Bagaimana perkembangan pengusutan kasus ini?

Sejauh ini, Mabes Polri telah membuka investigasi atas dugaan pemerasan yang dilakukan oleh personelnya. Namun, prosesnya baru berkutat pada ranah etik.

Kepala Divisi Profesi dan Pengamanan Polri, Inspektur Jenderal Abdul Karim, menyebut ada 18 polisi yang sejauh ini diduga terlibat dalam pemerasan penonton DWP.

Ke-18 personel tersebut akan menjalani sidang etik pekan depan.

Motif para pelaku masih didalami. Namun Abdul mengatakan bahwa ke-18 polisi tersebut tidak terkoordinasi dalam satu komando.

"Dari 18 ini meliputi dari polsek, polres, polda.
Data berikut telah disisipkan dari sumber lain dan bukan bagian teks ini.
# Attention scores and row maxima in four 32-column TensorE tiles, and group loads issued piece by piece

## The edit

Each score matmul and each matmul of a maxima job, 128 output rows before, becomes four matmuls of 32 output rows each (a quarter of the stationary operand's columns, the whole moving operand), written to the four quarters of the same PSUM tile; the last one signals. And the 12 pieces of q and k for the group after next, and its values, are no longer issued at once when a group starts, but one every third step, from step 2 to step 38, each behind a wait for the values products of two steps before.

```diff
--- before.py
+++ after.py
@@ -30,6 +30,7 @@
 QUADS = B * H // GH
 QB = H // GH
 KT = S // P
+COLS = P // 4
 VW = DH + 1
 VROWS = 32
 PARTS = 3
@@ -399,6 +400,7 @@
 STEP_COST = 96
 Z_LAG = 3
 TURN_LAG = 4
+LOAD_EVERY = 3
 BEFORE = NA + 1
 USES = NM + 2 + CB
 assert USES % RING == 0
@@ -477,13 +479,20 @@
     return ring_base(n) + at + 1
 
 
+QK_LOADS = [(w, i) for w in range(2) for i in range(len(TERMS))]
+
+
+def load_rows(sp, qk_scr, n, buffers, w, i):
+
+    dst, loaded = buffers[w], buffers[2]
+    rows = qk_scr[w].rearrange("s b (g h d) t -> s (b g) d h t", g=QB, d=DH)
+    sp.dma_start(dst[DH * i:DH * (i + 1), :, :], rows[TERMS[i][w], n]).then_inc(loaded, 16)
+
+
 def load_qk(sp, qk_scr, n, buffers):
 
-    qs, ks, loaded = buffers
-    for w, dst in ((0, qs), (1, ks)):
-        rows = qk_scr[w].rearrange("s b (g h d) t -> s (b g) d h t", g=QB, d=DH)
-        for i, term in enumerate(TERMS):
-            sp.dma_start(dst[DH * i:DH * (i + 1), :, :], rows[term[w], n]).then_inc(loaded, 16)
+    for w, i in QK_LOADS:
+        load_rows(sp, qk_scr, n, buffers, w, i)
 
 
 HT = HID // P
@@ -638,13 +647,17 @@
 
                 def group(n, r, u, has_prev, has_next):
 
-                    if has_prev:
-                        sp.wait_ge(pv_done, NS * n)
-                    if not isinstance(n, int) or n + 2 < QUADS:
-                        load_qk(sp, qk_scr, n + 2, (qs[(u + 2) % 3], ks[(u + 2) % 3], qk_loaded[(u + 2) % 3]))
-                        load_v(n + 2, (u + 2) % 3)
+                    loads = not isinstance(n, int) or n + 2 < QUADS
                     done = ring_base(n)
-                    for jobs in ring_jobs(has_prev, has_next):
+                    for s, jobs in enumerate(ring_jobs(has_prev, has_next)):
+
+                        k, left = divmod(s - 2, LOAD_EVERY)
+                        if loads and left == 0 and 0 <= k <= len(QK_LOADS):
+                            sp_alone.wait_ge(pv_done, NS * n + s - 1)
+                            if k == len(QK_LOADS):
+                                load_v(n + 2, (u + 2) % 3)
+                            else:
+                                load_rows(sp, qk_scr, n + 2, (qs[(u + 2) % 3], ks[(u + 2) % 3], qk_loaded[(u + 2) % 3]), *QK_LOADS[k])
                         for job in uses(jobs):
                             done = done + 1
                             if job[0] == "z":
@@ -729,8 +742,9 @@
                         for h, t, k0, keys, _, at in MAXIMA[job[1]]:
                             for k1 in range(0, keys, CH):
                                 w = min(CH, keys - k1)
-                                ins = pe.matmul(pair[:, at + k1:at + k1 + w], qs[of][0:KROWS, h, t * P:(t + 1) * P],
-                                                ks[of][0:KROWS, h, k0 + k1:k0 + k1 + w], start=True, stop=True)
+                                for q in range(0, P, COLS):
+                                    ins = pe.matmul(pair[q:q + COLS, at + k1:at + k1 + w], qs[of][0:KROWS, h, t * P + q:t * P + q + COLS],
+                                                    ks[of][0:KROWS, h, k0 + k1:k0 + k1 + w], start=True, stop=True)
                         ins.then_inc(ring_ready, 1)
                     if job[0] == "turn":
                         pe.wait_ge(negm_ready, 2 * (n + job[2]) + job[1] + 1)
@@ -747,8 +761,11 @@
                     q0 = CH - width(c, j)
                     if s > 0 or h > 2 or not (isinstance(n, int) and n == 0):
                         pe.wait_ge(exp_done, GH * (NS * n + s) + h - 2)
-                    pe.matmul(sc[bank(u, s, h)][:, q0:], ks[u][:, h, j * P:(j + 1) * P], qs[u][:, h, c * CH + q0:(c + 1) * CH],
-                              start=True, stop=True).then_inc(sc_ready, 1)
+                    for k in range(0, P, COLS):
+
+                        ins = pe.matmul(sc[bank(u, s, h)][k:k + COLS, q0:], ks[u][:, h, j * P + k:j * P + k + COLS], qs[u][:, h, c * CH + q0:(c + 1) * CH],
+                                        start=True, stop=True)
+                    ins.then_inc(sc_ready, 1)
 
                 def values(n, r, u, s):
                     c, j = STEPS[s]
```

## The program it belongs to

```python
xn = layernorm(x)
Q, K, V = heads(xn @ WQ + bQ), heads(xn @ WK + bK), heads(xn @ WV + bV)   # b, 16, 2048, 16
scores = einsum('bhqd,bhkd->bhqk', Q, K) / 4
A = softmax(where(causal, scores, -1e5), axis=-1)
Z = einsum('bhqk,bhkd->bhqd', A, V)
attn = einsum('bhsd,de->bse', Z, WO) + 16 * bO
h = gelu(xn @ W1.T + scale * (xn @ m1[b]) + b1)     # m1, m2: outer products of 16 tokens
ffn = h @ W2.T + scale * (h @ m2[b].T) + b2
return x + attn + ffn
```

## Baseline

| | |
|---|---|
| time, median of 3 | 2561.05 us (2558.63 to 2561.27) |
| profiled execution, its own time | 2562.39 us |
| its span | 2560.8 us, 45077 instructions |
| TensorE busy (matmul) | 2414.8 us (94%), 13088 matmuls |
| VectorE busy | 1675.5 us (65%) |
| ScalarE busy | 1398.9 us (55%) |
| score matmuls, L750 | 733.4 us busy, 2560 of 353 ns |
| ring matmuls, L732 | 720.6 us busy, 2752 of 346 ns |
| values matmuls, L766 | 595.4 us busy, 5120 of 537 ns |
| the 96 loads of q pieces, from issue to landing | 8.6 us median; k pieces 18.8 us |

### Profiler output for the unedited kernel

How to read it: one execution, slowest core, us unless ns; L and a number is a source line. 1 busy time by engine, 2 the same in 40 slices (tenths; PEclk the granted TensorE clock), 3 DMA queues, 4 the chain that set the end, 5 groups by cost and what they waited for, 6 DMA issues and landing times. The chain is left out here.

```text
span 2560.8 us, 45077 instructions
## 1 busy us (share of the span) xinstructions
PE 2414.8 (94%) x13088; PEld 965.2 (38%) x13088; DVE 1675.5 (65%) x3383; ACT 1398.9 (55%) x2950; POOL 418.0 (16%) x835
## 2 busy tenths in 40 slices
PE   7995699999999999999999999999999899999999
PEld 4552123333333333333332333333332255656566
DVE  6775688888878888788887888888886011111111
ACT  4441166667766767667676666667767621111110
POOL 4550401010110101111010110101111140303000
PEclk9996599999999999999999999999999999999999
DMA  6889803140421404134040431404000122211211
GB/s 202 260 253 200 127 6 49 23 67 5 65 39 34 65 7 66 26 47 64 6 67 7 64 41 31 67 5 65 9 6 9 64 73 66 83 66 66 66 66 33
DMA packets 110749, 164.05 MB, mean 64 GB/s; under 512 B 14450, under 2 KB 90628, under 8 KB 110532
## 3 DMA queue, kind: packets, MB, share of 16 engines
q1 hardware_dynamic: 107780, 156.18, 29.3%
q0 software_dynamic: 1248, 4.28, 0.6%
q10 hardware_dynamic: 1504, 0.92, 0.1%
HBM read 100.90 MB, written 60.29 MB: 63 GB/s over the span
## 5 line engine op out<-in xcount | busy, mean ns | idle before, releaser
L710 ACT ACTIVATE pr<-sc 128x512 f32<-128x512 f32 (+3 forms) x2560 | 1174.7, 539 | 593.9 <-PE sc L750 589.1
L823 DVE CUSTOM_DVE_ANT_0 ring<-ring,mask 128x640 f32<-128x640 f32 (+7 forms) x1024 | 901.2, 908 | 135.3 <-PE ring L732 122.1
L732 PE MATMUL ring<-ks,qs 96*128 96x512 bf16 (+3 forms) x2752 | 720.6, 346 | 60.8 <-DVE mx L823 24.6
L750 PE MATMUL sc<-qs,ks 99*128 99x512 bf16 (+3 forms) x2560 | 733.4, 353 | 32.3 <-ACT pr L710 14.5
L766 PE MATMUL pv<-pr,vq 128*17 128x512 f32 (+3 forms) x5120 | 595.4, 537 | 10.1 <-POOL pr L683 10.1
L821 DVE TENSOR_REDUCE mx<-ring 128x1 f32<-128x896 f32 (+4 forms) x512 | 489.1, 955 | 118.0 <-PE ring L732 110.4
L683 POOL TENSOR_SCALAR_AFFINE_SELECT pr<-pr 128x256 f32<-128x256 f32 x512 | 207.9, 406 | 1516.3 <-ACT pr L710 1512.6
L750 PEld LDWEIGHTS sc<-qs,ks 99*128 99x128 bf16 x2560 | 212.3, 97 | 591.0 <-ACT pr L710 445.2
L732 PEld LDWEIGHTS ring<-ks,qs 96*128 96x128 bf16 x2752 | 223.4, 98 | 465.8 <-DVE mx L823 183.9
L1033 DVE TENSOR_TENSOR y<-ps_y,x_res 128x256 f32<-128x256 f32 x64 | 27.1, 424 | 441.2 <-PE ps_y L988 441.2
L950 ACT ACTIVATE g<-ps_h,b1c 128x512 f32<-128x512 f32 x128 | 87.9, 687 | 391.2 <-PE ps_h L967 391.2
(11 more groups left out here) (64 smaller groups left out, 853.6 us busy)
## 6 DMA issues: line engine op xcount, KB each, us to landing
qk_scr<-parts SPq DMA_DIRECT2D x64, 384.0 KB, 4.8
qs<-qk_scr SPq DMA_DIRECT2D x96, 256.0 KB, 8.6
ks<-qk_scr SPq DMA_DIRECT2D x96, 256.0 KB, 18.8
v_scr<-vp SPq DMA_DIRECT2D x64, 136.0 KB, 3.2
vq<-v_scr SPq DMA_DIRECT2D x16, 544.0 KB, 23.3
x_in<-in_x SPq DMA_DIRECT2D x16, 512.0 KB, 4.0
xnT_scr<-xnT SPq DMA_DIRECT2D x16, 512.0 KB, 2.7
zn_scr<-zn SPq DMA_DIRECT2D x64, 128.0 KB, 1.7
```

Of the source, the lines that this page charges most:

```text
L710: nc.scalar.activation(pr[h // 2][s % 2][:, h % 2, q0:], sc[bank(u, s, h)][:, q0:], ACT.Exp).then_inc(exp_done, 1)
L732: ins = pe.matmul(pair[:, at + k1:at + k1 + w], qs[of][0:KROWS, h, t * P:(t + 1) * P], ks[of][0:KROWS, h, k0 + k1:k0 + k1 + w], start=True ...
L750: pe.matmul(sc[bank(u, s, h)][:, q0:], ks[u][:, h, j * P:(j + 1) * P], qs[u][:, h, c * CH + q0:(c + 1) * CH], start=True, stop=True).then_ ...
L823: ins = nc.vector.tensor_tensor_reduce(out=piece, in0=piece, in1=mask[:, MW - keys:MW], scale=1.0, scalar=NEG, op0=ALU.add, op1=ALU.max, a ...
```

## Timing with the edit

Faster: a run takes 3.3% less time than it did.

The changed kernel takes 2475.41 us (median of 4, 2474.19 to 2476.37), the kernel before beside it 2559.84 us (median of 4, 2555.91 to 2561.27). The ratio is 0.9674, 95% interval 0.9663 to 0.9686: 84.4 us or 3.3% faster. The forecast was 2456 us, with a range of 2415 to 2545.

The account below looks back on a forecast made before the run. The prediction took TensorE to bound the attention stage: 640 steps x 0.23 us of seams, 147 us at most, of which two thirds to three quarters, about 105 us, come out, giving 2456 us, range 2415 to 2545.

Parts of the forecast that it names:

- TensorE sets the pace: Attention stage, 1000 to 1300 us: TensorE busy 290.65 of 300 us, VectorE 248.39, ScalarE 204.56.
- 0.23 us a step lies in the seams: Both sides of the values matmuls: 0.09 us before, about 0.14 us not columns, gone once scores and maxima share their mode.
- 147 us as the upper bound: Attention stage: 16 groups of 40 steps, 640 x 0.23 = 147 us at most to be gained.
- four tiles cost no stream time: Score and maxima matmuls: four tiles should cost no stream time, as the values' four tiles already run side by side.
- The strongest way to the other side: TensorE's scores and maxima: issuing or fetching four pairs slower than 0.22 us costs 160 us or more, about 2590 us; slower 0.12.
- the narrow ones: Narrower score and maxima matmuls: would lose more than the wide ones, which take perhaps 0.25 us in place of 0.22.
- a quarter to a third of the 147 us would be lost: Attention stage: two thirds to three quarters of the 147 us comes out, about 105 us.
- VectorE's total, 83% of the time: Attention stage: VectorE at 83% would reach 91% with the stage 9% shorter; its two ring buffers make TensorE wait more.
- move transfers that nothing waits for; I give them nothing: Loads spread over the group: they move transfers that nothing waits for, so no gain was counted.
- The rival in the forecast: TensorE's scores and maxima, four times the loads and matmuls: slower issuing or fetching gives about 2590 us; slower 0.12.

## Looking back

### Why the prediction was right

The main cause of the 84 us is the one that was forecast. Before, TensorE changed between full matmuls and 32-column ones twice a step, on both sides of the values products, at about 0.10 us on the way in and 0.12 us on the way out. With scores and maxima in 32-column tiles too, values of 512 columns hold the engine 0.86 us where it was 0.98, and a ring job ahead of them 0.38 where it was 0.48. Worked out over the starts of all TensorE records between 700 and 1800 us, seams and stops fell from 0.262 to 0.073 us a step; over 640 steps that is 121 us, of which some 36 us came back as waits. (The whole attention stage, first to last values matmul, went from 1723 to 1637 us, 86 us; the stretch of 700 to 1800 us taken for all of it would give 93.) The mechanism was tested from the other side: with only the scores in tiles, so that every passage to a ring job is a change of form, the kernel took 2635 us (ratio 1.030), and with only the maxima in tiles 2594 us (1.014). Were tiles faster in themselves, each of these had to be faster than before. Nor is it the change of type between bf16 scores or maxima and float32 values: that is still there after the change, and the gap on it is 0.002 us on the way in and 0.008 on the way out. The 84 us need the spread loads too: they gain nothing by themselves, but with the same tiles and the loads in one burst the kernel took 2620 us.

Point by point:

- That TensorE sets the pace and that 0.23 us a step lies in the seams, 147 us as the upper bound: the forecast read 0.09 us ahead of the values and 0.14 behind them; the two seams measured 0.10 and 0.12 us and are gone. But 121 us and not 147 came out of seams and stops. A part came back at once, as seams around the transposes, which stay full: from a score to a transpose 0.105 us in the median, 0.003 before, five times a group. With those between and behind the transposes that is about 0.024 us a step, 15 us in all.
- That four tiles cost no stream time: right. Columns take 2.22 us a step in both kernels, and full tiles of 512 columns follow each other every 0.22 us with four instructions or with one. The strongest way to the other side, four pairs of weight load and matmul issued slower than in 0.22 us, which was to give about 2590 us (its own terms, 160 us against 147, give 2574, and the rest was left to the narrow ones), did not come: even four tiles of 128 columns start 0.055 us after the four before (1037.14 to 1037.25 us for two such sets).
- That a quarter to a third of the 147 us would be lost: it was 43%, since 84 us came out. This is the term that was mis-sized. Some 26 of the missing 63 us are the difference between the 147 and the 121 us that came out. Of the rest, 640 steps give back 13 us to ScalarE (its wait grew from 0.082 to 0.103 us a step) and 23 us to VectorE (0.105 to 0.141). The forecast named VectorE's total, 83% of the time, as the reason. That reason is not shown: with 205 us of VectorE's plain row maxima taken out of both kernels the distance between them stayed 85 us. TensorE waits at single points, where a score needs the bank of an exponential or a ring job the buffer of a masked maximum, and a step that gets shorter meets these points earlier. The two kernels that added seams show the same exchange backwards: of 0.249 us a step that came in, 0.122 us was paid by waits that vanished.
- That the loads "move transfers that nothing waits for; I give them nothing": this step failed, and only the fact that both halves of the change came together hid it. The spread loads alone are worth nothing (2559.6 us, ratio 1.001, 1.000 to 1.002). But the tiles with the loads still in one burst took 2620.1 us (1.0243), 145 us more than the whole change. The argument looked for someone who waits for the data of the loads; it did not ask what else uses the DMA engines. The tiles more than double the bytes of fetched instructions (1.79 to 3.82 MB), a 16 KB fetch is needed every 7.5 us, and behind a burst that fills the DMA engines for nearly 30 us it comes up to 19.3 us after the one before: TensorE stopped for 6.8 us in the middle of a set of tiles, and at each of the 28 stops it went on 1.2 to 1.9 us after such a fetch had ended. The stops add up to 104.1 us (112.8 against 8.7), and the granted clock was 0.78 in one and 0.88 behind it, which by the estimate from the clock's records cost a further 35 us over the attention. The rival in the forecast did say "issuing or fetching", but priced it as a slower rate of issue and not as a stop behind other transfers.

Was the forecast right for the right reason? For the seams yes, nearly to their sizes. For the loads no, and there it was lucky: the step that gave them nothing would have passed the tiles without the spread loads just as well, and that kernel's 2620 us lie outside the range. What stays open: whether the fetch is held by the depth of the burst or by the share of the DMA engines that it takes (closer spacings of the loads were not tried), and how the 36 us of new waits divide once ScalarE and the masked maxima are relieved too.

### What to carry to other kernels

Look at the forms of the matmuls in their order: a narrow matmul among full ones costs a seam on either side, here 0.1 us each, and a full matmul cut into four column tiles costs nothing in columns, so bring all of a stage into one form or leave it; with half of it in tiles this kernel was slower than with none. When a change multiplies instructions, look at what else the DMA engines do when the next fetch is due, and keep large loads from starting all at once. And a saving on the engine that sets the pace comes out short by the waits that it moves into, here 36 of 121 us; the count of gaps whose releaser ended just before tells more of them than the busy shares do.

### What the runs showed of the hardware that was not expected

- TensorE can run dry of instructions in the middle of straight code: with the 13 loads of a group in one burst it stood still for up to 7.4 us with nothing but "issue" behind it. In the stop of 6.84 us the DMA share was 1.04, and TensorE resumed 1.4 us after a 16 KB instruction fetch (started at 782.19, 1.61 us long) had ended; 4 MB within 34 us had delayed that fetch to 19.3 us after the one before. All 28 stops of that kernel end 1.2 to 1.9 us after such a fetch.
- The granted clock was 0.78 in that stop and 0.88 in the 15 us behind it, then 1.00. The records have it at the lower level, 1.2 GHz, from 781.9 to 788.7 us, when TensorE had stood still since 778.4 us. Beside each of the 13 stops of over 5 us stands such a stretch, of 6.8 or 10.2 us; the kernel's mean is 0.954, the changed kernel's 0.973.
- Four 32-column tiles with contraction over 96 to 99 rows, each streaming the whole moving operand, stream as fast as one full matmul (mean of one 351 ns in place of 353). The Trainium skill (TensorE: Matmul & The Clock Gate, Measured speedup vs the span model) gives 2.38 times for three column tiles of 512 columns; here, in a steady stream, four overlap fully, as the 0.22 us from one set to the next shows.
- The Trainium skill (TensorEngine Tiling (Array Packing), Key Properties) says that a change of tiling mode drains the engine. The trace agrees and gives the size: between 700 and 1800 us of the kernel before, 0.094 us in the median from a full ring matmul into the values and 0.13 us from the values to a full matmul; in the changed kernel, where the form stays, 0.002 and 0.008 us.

Tentunya berbeda. Tidak terkoordinasi jadi satu," kata Abdul dalam konferensi pers di Jakarta pada Selasa (24/12).

Ketika ditanya apakah mereka juga akan diproses pidana, Abdul mengatakan, "Terkait proses pidana, sementara ini kami fokus ke etik dulu karena kan kami akan melakukan percepatan dalam rangka sidang etik ini."

Selain itu, Polda Metro Jaya memutasi 34 anggotanya dari Direktorat Reserse Narkoba dalam rangka pemeriksaan kasus dugaan pemerasan penonton DWP.

Polisi telah membuka hotline pengaduan di Malaysia untuk menerima laporan dari orang-orang yang menjadi korban.

Namun menurut Duta Besar Indonesia untuk Malaysia, Hermono, belum ada korban yang melapor hingga Jumat (27/12).

Diduga dilakukan secara terorganisir

Pengamat kepolisian dari Institute for Security and Strategic Studies (ISESS) Bambang Rukminto mendesak agar polisi mengusut kasus ini secara transparan. Tak cuma dalam ranah etik, tapi juga pidana.

Bambang menduga tindakan sewenang-wenang polisi ini dilakukan secara terorganisir.

"Ada alur komando, ada tes urine, ada tahapan-tahapan yang dilakukan. Ini jelas dilakukan secara terorganisir," kata Bambang ketika dihubungi.

"Kalau Divisi Propam benar-benar serius menjadikan ini sebagai momen pembenahan, harus dibuka secara transparan. Personel yang terlibat, bukan hanya di level bawah saja, bahkan yang memberi komando, harus ditindak," tuturnya.

Menurutnya, modus pemerasan lewat razia semacam ini sudah menjadi rahasia umum di satuan narkotika.

Ini bukanlah kasus pemerasan berkedok razia narkoba pertama. Hanya saja, kasus-kasus sebelumnya tak sampai viral di publik.

"Modus pemerasan yang terjadi di DWP ini hanya puncak gunung es. Kasus seperti itu sangat banyak, hanya saja karena ini korbannya melibatkan WNA (Warga Negara Asing), banyak yang bisa bersuara dengan leluasa," kata Bambang.

Namun selama ini, Bambang menilai tak ada pengawasan dan penindakan terhadap personel yang melakukannya. Kasus semacam ini akhirnya menjadi ladang uang aparat dan terus berulang.